The idea that gun control has its roots in Jim Crow-era laws has long been a fringe theory on the right, but it’s never received much mainstream attention until recently. Dave Kopel, a prominent conservative legal researcher who testified before the Senate Judiciary Committee on gun control in January, wrote a paper in 2011 arguing that “in one important part of American life, Jim Crow continues to thrive—the legal foundation of restrictive and oppressive gun control that was built by Jim Crow.

But CURE’s ad has taken the meme to a new level. Fox News has given the campaign at least two segments worth of attention, and the ad got favorable coverage on many major conservative blogs when it came out earlier this month. Jim Hoft called it a “MUST SEE VIDEO,” The Blaze called it “hard-hitting.”

Still, the historical basis is less than rock solid. While some Black Codes and Jim Crow-era laws prohibited African Americans from owning guns, it was not universal. Moreover, the meme has the same chicken and egg problem with the Hitler gun control myth: Gun restrictions were a symptom of the real problem — the repression of the Jews of blacks, as the case may be — not the other way around.

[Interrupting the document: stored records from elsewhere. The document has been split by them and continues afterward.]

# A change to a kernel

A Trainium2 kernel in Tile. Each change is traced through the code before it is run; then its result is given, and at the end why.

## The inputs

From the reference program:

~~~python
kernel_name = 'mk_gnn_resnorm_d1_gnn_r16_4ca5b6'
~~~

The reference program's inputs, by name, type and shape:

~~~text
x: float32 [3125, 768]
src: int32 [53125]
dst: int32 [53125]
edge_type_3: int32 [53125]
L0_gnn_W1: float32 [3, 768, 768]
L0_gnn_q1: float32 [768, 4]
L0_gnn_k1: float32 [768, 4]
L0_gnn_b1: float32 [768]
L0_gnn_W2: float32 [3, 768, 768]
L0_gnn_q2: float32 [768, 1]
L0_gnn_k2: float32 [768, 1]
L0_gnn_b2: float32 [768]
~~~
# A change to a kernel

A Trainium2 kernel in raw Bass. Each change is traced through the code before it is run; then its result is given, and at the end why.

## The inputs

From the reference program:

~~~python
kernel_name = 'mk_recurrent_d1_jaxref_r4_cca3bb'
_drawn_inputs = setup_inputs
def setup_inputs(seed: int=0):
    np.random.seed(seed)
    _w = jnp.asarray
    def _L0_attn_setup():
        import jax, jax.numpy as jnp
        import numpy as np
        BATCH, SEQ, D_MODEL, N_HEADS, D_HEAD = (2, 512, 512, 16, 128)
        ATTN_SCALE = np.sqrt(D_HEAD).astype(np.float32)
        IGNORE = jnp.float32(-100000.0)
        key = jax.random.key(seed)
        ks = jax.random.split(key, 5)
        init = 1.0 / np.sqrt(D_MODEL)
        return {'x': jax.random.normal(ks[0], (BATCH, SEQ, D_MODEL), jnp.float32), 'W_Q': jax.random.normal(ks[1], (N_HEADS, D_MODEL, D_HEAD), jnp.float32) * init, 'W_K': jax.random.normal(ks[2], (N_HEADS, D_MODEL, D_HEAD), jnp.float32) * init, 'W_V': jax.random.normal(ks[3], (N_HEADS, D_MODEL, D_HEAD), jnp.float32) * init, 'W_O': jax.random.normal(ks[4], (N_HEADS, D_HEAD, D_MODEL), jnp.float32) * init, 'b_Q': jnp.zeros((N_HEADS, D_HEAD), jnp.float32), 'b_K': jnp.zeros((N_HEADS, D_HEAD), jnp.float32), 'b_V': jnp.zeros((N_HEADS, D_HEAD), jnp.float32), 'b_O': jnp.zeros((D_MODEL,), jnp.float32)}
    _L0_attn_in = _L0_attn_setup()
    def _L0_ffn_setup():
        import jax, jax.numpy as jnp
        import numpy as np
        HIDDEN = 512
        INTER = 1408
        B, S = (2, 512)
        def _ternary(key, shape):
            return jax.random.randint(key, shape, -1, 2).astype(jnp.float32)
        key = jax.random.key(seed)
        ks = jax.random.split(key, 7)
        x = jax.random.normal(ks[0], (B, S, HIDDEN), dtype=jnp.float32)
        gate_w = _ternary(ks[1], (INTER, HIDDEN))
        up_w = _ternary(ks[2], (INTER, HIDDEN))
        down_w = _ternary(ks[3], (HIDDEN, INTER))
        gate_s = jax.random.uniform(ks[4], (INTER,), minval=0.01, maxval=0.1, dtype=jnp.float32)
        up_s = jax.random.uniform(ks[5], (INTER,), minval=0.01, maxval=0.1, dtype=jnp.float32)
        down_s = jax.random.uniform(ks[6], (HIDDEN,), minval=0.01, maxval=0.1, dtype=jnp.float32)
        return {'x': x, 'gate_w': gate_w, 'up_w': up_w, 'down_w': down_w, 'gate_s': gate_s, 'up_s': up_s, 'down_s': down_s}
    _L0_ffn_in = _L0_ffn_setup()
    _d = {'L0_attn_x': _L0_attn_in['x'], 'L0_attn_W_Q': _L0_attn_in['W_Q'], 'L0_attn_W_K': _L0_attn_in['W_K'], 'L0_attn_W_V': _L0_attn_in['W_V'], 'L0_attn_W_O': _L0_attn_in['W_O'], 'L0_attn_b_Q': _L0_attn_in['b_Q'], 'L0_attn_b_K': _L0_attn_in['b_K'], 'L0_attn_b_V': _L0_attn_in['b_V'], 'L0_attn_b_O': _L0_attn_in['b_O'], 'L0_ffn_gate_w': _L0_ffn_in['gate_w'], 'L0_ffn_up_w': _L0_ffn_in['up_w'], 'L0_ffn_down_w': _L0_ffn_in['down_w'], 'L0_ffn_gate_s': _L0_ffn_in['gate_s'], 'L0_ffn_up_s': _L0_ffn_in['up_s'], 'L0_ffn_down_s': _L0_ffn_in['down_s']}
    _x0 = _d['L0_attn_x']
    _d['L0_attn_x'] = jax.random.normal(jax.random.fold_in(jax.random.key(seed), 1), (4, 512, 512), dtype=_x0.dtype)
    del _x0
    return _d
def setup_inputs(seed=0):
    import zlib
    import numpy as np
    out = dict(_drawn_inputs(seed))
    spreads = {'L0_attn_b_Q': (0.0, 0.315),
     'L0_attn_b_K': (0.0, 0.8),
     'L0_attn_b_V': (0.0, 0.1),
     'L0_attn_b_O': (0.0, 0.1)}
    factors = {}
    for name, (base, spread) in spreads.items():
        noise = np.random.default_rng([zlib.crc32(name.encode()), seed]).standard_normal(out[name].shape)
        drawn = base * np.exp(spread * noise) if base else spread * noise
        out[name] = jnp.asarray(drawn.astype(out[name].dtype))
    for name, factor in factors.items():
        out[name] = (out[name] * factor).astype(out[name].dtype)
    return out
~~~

Gun control advocate Ladd Everitt has a lengthy debunking of the meme from 2010, and his boss at the Coalition to Stop Gun Violence, Executive Director Josh Horwitz, pointed out the legacy of Jim Crow could work in the opposite direction of what the gun rights advocates claim.

“Not only is the claim that gun rights could have stopped the Jim Crow system a falsehood, but it covers up the even more important insight that [this argument] is a continuation of a concerted effort, born and nurtured in the antebellum South, to limit the federal government’s effectiveness in protecting the democratic rights of the most vulnerable Americans,” he said.
 
What's funny is how color blind/race neutral/whatever term you want to use universal background checks are. The Right seems more than willing to use scare tactics and all manners of tactics they lambaste the Left for supposedly using to achieve their mystifying goal of no new gun safety laws at all.
But I get it. Parker and her ilk want to cash in like the crazy White conservatives so they'll try to top them in outrageous rhetoric.